Way-back-when, baking was a favourite playtime activity, and cow-pat cakes were the ultimate fun to make. This wasn’t their official name (I think the recipe probably came from the top of a margarine tub), but given their undeniable resemblance to cow poo, that’s what they became.
I’ve been thinking about cow-pat cakes lately and wondered how they held up to grown-up tastes. So I asked my Mum to email over the recipe, waited for a day when it was too cold and grey to be outside, and gave them a go.
Except that I didn’t. Not the proper recipe, which calls for margarine and drinking chocolate. I haven’t cooked with margarine for years and see no reason to start now. So they got all poshed-up, with butter and proper cocoa. And the result…well, they just weren’t the same. Good, but different. Either way – kid’s version or grown-up – they are crunchy, chocolate-y and great with ice-cream.

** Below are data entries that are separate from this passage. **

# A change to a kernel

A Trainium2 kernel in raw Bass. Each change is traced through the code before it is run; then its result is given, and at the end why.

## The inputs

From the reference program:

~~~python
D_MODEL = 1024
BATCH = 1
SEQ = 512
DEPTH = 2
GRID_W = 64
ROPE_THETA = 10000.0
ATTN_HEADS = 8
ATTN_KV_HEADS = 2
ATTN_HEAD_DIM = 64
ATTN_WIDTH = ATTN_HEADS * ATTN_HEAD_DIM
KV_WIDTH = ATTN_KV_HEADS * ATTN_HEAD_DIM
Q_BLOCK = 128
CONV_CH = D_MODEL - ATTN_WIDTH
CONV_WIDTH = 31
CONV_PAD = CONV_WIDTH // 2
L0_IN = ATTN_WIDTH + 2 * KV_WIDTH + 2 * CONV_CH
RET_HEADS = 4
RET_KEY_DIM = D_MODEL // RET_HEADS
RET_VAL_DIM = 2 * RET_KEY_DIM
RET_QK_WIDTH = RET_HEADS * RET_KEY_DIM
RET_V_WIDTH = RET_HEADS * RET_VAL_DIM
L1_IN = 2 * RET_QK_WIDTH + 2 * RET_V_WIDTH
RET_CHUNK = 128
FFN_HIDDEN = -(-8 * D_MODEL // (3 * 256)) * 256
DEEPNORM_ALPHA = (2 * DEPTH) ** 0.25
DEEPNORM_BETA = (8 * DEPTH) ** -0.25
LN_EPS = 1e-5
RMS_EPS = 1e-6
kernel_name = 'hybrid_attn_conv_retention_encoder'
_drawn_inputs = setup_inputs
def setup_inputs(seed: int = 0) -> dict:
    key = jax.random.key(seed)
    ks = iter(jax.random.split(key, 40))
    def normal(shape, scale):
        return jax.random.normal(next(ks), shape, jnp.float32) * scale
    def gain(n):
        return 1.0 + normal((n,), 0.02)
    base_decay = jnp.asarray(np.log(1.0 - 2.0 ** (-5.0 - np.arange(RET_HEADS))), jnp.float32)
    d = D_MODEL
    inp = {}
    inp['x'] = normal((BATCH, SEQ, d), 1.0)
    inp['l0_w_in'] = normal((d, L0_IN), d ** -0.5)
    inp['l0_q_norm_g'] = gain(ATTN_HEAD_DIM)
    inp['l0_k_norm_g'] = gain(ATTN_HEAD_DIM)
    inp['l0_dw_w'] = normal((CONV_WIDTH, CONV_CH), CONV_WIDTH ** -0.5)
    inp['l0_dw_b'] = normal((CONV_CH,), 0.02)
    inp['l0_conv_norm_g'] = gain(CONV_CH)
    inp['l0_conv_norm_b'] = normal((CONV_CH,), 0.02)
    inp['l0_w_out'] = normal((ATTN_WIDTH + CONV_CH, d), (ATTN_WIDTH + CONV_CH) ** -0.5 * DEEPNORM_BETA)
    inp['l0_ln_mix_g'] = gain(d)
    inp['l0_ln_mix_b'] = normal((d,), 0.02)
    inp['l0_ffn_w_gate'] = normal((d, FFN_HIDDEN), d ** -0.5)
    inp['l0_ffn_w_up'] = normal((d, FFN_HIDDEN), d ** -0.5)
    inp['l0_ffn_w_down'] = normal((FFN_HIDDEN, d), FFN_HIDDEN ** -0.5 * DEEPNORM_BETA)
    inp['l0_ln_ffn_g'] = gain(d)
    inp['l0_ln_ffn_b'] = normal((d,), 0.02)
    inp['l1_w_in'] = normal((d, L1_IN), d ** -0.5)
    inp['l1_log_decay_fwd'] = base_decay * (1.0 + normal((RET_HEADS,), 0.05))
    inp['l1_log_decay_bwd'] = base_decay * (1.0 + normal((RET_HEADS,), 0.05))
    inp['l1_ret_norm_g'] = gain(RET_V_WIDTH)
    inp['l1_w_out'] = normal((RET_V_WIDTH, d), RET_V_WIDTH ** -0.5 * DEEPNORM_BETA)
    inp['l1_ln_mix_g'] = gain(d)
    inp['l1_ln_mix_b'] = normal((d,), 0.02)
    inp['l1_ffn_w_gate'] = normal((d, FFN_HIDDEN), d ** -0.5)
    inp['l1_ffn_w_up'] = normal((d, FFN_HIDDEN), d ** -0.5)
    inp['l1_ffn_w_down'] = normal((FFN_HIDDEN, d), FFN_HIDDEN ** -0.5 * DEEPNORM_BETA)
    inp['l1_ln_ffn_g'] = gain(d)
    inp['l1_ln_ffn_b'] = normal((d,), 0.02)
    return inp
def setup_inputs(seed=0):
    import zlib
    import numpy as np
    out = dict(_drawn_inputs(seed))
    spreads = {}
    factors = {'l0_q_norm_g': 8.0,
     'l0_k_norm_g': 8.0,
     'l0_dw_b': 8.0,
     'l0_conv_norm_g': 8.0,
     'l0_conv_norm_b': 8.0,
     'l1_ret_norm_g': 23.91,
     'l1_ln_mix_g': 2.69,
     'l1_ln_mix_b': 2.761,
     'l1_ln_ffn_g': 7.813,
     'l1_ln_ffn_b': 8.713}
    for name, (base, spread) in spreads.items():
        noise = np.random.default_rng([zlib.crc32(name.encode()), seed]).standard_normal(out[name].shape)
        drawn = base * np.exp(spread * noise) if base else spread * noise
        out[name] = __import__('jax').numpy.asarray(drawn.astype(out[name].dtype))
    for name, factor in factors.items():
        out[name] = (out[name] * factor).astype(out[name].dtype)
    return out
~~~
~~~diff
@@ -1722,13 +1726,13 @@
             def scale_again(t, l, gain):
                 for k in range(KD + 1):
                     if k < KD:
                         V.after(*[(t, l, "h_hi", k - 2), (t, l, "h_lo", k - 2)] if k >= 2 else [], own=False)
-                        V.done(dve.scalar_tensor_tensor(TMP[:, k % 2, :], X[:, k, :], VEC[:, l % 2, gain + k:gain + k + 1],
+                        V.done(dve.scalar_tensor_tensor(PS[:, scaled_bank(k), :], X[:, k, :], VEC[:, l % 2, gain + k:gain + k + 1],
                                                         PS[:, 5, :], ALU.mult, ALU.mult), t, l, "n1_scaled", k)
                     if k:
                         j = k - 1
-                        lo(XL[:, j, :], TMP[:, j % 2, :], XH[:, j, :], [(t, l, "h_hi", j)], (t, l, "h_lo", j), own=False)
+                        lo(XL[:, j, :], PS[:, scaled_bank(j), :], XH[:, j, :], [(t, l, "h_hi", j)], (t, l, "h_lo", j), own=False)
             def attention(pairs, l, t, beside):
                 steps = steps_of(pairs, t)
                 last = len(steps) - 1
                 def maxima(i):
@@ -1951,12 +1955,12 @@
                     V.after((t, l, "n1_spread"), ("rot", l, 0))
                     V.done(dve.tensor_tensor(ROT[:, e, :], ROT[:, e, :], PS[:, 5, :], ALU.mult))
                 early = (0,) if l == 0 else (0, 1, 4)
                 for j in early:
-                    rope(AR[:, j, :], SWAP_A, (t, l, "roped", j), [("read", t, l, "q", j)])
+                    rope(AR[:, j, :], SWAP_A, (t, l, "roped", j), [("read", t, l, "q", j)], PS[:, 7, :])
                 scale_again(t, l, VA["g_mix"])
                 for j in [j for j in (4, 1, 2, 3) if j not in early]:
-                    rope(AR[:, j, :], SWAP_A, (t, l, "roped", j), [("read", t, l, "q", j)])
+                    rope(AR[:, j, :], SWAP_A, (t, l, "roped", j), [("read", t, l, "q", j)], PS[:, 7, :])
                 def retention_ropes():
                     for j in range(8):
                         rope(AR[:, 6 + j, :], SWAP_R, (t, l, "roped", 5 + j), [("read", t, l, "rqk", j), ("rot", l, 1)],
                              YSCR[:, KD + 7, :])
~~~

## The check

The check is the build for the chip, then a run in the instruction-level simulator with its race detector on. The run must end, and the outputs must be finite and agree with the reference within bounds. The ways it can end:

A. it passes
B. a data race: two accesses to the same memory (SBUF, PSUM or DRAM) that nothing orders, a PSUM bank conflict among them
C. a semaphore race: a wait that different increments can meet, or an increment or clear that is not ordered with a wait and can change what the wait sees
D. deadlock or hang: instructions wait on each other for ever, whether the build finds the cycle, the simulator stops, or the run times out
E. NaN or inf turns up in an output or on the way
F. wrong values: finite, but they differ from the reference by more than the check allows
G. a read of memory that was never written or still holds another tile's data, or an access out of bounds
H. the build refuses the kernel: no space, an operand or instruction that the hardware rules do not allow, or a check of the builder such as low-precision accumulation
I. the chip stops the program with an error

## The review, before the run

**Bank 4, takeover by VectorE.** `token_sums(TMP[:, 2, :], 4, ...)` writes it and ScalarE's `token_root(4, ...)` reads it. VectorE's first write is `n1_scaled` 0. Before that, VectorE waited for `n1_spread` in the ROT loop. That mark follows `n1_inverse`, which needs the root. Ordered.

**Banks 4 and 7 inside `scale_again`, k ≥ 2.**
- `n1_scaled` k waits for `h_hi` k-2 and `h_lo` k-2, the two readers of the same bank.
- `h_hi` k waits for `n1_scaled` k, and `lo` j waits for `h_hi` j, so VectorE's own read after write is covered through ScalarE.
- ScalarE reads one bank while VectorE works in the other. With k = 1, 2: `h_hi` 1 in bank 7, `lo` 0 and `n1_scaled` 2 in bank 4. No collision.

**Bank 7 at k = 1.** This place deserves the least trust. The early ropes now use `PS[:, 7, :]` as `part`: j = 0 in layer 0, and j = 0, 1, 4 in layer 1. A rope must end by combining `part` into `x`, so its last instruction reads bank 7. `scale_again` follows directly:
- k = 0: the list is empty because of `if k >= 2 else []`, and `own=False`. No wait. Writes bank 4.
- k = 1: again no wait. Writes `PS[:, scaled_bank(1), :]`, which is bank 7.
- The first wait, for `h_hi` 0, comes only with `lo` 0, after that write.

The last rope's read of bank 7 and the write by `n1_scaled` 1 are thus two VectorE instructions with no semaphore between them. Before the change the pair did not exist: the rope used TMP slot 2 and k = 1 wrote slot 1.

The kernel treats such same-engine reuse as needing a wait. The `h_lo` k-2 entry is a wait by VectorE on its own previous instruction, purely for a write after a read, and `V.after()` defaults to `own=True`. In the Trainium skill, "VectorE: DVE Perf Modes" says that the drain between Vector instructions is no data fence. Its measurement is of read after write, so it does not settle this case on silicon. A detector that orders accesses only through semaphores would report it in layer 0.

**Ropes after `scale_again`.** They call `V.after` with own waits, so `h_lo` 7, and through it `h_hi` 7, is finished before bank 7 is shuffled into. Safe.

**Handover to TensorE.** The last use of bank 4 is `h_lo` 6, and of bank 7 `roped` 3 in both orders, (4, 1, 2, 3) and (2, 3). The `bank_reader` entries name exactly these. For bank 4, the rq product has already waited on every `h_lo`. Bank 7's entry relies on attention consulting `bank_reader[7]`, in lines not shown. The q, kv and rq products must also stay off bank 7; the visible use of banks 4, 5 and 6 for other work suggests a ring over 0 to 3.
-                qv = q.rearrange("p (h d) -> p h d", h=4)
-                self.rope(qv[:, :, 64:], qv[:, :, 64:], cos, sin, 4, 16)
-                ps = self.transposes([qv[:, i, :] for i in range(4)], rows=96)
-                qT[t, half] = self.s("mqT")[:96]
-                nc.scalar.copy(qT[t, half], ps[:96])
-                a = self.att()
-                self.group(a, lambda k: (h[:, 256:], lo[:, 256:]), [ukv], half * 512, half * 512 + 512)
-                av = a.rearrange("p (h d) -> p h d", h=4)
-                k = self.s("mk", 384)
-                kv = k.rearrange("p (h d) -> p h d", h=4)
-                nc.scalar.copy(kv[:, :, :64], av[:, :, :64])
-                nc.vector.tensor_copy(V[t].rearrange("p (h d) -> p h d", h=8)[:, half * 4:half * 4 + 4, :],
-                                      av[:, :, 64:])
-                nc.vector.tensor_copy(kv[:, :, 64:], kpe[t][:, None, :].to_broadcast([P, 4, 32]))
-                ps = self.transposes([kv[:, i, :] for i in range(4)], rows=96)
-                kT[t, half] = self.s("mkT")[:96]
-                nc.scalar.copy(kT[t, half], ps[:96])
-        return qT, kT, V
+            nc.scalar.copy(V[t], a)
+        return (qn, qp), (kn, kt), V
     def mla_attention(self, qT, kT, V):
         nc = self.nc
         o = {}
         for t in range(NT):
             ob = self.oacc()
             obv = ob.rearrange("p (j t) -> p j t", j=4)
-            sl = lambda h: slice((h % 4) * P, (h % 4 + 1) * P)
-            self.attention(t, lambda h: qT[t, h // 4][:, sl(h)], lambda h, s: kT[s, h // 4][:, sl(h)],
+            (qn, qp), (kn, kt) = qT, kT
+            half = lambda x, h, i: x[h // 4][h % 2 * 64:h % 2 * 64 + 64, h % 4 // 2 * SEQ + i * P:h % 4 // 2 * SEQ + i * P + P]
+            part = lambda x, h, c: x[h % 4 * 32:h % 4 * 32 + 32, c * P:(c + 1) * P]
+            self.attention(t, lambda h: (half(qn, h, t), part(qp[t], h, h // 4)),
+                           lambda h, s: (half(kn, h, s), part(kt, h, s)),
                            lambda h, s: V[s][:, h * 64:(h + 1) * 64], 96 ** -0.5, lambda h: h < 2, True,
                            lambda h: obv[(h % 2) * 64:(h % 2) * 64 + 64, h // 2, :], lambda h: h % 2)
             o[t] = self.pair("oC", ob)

1980s cow-pat cake recipe:
4oz caster sugar
8oz margarine
4.5oz plain flour
2oz cornflour
2oz drinking chocolate
2015 cow-pat cake recipe:
50g caster sugar
100g butter
65g plain flour
25g cornflour
25g cocoa, but – horror! – I actually think drinking chocolate would be better
Preheat the oven to 180c. Cream the butter and sugar together with a wooden spoon, then sift in the dry ingredients and mix to a stiff dough.
Roll dessertspoon-sized balls of the mixture in your hand and place, spaced well-apart, on trays lined with baking parchment. Flatten with a wet fork (and it does need to be wet else it sticks).
Bake for about 20 minutes, until flat and well-spread, but not burned. Leave for a few minutes to harden and then move to a wire-rack to cool completely.
The verdict: hmmm, well, the grown-up version is good but it isn’t great; the cocoa makes for quite a bitter flavour (of course, drinking chocolate has loads of sugar in it). They are incredibly short, though, and would be great crumbled over ice-cream.